Without water, write authors Michael P. Ghiglieri and Thomas M. Myers in their book "Over the Edge: Death in Grand Canyon," dehydration, hyperthermia and exertion in the canyon can "turn people, inch by inch, into heat zombies.... Kids and young adults seem to run at full function in the heat, sweating appropriately and seemingly going strong, but abruptly, when dehydration kicks in, they crash quickly and often unexpectedly. And die."

Those threats are compounded by the shape of the land: Mountains rebuff the unfit and unprepared in short order, but the canyon -- "the upside-down mountain," locals say -- begins as a pushover, all downhill trail and mild temperatures at 7,000 feet. For decades, with signs, brochures and newsletters, rangers have struggled to make hikers understand the challenges that wait below.

These challenges are serious enough that the park created a special Preventative Search and Rescue unit seven years ago after a flurry of dehydration and heatstroke cases in the canyon. Most summer days, rangers station themselves a mile or two or three down the busiest trails, chatting up hikers as they pass, checking to see if fitness and water supplies match their itineraries.

But it's a tricky job, because rangers can't watch every trail and a ranger can't order a hiker off the trail for seeming unprepared. And at least once a day, says supervisor Bonnie Taylor, somebody defies her warnings and heads on down.

"Our job is not to harass them," Taylor says. "Our job is to understand that they understand the situation here."

Critical errors

Before she headed to college in Chicago, Bradley was raised in Falmouth, Mass. She hadn't spent much time in the desert. But she wasn't easily daunted.

At the University of Chicago, she had earned a double degree in biology and Earth sciences, then went on to med school. She played violin in the university symphony and worked summers at the Marine Biological Laboratory in Woods Hole, Mass. And as a runner, putting in up to 90 miles a week, she'd competed in Division III national championships and earned all-American status.

To prepare for the canyon, she ran in the hills around Flagstaff for a few days. She also found a running partner, a Flagstaff man in his late 20s or 30s with whom she shared a Chicago connection. On July 8, they agreed to take on the canyon.

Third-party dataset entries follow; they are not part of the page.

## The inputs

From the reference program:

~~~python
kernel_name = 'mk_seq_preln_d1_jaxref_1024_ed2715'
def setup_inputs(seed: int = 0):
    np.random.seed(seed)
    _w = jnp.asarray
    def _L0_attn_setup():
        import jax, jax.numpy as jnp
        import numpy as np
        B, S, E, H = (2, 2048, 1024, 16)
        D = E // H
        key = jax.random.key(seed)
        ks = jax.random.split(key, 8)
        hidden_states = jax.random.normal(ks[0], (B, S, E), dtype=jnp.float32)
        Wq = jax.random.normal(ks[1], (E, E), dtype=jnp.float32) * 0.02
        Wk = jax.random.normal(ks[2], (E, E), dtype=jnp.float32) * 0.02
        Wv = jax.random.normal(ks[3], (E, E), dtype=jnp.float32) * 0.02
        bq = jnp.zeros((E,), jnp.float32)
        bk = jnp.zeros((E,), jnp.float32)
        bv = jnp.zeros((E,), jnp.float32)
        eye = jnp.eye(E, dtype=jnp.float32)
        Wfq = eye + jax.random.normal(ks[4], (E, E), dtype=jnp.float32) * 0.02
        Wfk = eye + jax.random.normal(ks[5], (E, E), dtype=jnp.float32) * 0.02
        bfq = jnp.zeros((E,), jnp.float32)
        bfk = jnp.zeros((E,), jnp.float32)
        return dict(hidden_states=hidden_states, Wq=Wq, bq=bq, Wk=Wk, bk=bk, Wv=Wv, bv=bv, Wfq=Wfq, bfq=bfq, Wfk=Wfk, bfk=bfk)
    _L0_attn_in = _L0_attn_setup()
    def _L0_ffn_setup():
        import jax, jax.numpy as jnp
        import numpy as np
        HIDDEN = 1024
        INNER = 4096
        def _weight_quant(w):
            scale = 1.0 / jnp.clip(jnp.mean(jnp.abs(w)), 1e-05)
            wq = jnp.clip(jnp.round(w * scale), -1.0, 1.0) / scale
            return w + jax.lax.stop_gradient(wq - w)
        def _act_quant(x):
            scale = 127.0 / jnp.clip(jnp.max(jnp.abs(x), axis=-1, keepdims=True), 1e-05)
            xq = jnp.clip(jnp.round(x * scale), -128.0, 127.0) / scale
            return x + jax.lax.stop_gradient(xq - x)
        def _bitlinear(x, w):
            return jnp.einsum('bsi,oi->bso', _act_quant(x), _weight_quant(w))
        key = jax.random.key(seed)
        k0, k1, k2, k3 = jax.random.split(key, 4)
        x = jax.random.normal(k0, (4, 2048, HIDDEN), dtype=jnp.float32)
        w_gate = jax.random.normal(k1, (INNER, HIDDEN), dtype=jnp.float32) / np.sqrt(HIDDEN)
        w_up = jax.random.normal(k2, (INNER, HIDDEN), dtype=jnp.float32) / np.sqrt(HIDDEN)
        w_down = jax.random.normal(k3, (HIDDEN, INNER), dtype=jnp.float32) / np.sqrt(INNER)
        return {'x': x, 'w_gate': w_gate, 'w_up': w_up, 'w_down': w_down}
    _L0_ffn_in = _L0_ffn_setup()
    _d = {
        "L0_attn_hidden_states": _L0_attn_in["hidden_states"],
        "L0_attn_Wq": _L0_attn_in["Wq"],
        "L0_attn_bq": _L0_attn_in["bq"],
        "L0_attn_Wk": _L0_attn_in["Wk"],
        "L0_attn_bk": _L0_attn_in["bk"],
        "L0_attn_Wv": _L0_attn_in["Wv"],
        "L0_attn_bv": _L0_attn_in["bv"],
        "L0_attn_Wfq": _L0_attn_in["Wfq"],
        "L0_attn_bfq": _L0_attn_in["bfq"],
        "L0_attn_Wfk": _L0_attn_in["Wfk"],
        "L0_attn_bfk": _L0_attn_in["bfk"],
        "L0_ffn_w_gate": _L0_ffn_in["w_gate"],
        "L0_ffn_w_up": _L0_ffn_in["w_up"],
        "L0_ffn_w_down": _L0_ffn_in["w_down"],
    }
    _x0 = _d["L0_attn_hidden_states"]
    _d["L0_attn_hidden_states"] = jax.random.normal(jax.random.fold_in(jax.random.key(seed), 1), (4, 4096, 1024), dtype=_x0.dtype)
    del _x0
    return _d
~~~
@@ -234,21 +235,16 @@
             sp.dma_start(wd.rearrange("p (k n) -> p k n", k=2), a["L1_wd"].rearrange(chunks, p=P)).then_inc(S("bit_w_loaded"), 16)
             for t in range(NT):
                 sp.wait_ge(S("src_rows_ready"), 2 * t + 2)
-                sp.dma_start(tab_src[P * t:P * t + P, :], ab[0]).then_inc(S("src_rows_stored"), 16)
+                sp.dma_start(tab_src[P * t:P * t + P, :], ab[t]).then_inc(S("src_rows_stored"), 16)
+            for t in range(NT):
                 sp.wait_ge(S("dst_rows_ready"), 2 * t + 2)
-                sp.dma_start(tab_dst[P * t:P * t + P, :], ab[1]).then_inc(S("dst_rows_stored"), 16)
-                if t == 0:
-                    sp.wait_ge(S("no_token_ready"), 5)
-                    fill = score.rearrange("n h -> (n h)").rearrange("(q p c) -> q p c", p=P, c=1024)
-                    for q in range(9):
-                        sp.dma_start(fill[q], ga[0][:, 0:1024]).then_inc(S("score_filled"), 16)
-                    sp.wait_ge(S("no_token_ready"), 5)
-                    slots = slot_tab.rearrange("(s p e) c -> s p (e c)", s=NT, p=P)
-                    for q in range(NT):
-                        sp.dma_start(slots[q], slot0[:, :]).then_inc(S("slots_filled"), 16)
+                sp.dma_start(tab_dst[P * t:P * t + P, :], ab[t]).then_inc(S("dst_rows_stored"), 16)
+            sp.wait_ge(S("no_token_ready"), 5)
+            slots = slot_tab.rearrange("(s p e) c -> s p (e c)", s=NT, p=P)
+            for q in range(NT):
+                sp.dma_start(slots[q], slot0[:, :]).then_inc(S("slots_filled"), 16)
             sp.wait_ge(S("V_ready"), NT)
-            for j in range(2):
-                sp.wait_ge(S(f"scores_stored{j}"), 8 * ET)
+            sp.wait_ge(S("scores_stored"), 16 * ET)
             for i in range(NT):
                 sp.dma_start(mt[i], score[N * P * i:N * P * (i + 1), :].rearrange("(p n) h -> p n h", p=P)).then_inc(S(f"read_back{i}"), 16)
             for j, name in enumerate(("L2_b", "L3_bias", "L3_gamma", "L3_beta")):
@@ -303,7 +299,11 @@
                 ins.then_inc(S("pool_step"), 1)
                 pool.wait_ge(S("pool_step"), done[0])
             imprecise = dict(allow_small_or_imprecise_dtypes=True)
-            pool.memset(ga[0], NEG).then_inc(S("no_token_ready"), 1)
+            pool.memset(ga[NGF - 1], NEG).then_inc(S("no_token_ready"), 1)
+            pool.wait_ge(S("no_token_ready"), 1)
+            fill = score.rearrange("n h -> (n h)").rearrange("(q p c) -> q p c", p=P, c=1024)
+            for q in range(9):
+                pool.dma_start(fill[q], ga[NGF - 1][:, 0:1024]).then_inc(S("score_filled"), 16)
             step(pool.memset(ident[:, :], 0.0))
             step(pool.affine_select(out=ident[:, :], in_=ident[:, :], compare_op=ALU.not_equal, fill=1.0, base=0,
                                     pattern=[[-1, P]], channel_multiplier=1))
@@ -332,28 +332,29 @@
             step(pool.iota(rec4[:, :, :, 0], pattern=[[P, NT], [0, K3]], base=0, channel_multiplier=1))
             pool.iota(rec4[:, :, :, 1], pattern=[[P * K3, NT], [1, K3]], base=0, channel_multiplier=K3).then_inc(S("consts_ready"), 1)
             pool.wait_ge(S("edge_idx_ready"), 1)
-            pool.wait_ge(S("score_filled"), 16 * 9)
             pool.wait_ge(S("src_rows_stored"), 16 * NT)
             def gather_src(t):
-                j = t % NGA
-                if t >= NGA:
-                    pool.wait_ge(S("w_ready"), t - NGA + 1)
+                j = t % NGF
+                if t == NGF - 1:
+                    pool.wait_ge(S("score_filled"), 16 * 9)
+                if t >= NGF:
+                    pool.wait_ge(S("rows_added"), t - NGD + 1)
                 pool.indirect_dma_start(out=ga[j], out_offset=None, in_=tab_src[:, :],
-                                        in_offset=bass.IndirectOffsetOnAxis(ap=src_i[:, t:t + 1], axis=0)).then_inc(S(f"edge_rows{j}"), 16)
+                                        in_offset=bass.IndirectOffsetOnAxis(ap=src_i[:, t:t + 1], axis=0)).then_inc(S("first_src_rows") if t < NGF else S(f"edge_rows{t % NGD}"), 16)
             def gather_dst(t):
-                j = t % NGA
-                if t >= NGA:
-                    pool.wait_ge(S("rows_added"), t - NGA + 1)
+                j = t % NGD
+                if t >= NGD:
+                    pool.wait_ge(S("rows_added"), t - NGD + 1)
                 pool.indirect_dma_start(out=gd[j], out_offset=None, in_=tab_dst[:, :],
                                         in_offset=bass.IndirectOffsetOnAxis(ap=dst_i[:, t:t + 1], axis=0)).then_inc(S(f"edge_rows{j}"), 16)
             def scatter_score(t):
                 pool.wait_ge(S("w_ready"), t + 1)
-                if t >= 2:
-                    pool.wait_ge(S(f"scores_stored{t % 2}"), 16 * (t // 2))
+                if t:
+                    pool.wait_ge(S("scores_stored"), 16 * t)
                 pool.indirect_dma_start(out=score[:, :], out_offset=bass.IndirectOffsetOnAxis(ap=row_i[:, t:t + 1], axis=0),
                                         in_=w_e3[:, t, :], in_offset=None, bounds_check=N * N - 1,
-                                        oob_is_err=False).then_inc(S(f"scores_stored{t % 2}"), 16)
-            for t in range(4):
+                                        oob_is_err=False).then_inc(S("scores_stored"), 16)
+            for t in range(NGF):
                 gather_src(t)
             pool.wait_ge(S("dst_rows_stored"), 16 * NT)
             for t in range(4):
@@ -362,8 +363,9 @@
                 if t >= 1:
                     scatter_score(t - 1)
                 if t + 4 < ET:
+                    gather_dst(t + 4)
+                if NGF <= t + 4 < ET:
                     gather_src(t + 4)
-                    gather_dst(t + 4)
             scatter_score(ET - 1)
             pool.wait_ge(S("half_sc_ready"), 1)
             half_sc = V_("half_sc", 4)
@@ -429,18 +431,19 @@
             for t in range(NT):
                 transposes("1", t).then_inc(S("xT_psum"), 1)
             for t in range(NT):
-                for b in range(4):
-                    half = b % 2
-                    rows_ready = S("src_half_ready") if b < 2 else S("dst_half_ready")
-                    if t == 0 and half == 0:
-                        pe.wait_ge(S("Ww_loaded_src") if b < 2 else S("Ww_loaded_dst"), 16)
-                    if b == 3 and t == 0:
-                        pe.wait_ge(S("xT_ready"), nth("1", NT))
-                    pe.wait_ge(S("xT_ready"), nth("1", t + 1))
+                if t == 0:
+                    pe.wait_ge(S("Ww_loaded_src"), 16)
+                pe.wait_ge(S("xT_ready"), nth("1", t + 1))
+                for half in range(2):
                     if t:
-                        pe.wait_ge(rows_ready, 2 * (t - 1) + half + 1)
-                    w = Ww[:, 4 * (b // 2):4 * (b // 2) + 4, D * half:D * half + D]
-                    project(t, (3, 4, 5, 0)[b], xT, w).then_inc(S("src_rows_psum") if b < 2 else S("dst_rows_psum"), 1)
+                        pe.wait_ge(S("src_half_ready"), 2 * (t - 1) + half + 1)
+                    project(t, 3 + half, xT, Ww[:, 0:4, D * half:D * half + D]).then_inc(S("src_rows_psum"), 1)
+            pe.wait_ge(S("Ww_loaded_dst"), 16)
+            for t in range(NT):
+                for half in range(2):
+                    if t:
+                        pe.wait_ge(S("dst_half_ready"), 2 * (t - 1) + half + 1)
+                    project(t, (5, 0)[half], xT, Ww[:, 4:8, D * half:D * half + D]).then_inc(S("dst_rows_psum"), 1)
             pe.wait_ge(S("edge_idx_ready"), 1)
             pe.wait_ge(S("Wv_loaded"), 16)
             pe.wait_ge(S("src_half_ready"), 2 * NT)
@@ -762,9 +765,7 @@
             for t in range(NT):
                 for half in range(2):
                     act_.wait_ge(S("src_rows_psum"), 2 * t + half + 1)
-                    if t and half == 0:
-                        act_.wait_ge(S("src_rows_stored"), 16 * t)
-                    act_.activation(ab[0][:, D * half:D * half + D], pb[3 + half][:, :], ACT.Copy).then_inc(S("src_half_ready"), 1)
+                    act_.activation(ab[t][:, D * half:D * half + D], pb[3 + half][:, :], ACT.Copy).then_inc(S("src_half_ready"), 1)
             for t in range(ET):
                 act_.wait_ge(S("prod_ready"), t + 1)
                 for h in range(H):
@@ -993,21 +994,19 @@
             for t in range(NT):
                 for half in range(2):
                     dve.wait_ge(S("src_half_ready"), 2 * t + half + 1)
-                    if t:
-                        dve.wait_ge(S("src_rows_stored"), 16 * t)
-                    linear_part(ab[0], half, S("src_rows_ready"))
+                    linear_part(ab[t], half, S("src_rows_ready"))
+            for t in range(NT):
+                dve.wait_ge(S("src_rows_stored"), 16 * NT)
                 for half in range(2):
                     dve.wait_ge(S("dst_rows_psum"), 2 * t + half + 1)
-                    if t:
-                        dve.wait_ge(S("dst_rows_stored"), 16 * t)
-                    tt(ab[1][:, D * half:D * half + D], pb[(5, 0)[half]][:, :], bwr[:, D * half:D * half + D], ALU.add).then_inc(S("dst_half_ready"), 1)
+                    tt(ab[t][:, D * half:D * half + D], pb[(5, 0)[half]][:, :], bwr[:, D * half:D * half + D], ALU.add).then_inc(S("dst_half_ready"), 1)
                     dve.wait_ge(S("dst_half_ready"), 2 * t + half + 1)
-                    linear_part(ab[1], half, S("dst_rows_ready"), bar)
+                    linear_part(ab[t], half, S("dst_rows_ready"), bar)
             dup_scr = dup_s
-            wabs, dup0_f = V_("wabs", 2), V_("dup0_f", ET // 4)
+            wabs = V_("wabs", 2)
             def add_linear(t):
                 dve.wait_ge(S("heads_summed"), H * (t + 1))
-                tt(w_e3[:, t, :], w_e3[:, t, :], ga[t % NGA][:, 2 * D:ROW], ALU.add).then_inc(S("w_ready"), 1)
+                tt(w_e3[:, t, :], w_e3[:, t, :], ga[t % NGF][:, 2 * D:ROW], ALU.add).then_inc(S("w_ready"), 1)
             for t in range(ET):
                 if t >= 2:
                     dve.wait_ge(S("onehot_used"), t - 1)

Rangers interviewed this man. They say they are not accusing him of wrongdoing and have refused repeated requests to identify him, citing his privacy and saying Bradley's family asked them to omit his name from public accounts. (A Freedom of Information Act request by The Times is pending.) Bradley's parents declined to comment for this article.

At least part of the tale, however, can be gleaned from rangers who were there. By Park Service accounts, the runners began their day about 9 a.m. at Grandview Point, the highest spot along the canyon's South Rim, where the trail head is 7,400 feet above sea level, nearly 5,000 feet above the river.

Here is where the two runners made their first mistakes. They set off nearly four hours after sunrise, several hours later than rangers advise distance hikers to begin on summer days, and they were traveling dangerously light. Bradley's companion had four liters of water. She carried fruit, three protein bars and just two bottles of water (about 1.5 liters). They carried no maps, and Bradley apparently had no flashlight or headlamp.